Answer:
Explanation:Pentanoic acid (C4H8O2) is a weak acid that dissociates in water according to the following equilibrium reaction:
C4H8O2 (aq) + H2O (l) ⇌ C4H7O2- (aq) + H3O+ (aq)
The acid dissociation constant (Ka) is defined by the following equation:
Ka = [C4H7O2-][H3O+] / [C4H8O2]
We are given the pH of the solution, which allows us to calculate the concentration of H3O+:
pH = -log[H3O+]
2.51 = -log[H3O+]
[H3O+] = 10^(-2.51) = 3.548 × 10^(-3) M
We are also given the initial concentration of pentanoic acid, which is 0.67 M. At equilibrium, the concentration of pentanoic acid that has dissociated will be equal to the concentration of C4H7O2-, so we can assume that [C4H7O2-] = x and [C4H8O2] = (0.67 - x).

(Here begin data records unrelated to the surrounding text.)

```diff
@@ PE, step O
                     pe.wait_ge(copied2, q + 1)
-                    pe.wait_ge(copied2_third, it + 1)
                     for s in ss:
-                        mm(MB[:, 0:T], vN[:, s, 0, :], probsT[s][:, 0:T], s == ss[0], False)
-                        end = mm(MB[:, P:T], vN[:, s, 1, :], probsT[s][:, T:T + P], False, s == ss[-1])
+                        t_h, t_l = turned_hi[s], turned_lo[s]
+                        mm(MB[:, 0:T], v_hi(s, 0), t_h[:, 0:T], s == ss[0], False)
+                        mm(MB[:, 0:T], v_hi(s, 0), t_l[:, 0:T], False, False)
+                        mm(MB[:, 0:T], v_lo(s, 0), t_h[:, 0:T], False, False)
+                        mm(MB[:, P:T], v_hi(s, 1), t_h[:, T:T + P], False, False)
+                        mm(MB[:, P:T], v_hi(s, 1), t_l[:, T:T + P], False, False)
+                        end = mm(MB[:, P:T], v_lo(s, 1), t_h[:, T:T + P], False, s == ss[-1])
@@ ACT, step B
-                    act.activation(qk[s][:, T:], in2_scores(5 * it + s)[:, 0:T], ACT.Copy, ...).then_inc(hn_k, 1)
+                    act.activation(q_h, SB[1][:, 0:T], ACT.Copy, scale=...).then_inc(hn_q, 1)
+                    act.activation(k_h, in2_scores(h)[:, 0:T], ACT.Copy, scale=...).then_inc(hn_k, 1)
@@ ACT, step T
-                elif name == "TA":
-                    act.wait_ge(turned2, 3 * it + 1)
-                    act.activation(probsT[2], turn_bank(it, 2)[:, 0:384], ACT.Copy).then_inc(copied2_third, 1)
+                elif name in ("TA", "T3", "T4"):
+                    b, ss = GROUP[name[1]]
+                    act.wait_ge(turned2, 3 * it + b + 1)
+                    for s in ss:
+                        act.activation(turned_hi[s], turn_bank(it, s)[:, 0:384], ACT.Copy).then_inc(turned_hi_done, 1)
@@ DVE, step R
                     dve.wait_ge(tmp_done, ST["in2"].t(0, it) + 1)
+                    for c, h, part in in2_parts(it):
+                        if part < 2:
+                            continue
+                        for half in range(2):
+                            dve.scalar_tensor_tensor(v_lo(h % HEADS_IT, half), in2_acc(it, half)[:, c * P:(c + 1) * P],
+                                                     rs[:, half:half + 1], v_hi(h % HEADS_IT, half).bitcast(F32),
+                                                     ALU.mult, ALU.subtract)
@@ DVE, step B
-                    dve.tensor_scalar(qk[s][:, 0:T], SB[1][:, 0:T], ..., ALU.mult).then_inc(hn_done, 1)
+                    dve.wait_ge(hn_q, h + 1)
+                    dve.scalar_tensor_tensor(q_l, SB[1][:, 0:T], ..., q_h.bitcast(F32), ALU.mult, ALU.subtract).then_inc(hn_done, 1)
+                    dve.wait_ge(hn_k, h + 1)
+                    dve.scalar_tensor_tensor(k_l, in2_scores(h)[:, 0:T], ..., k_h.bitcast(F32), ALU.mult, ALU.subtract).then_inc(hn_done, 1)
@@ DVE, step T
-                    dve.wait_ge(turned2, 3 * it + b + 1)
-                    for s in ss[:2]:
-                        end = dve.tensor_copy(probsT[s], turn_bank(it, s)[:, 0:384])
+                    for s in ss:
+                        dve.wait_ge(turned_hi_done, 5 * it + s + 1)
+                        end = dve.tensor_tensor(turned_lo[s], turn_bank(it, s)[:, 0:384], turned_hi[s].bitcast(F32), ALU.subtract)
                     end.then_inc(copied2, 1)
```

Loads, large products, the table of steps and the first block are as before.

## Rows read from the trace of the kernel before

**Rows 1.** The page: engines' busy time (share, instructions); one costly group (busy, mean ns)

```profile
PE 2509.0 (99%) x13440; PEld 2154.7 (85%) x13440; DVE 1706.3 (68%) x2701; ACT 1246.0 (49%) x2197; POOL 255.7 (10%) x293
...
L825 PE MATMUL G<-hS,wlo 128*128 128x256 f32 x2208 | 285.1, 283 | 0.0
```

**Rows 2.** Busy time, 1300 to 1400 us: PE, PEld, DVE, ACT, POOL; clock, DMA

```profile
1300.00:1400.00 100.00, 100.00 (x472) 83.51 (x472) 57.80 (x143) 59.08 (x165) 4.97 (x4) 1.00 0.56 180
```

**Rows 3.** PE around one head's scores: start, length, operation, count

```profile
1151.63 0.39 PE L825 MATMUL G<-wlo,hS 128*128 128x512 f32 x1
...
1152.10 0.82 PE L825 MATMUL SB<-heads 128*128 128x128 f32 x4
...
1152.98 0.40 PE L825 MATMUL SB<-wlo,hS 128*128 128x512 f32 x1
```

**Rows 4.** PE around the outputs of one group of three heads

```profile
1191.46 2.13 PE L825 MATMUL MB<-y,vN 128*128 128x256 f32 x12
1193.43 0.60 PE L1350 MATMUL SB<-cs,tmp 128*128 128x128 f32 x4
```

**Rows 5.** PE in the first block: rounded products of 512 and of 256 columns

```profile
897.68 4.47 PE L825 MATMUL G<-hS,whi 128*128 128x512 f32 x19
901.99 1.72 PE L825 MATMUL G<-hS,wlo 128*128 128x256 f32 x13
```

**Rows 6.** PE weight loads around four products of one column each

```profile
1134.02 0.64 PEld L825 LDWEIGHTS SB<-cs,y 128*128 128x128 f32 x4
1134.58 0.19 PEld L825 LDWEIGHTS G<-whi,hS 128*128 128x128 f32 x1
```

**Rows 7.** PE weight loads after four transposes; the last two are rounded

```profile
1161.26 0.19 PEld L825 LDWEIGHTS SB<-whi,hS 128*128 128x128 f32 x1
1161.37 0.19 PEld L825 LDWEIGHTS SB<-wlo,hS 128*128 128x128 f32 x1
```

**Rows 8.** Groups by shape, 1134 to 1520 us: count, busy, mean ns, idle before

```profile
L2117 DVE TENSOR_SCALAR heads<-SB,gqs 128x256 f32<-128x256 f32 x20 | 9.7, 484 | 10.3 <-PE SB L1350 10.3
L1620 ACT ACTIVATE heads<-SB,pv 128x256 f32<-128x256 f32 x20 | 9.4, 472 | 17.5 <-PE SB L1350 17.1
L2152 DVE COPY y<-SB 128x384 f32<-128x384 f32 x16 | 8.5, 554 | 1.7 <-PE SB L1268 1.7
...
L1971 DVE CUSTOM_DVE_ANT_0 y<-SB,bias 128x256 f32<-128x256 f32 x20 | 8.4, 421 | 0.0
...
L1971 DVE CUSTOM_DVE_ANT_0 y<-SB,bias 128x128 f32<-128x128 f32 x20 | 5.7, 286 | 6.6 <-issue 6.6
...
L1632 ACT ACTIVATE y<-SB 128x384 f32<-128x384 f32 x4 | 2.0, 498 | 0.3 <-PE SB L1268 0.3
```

Substituting these values into the Ka equation, we get:
Ka = (x)(3.548 × 10^(-3)) / (0.67 - x)
At equilibrium, the concentration of pentanoic acid that has dissociated (x) can be calculated using the following equation:
pH = pKa + log([C4H7O2-] / [C4H8O2])
Substituting the given values, we get:
2.51 = pKa + log(x / (0.67 - x))
Solving for x, we get:
x = 0.141 M
Substituting this value back into the Ka equation, we get:
Ka = (0.141)(3.548 × 10^(-3)) / (0.67 - 0.141) = 9.2 × 10^(-5)
Therefore, the acid dissociation constant (Ka) of pentanoic acid is 9.2 × 10^(-5), rounded to 2 significant figures.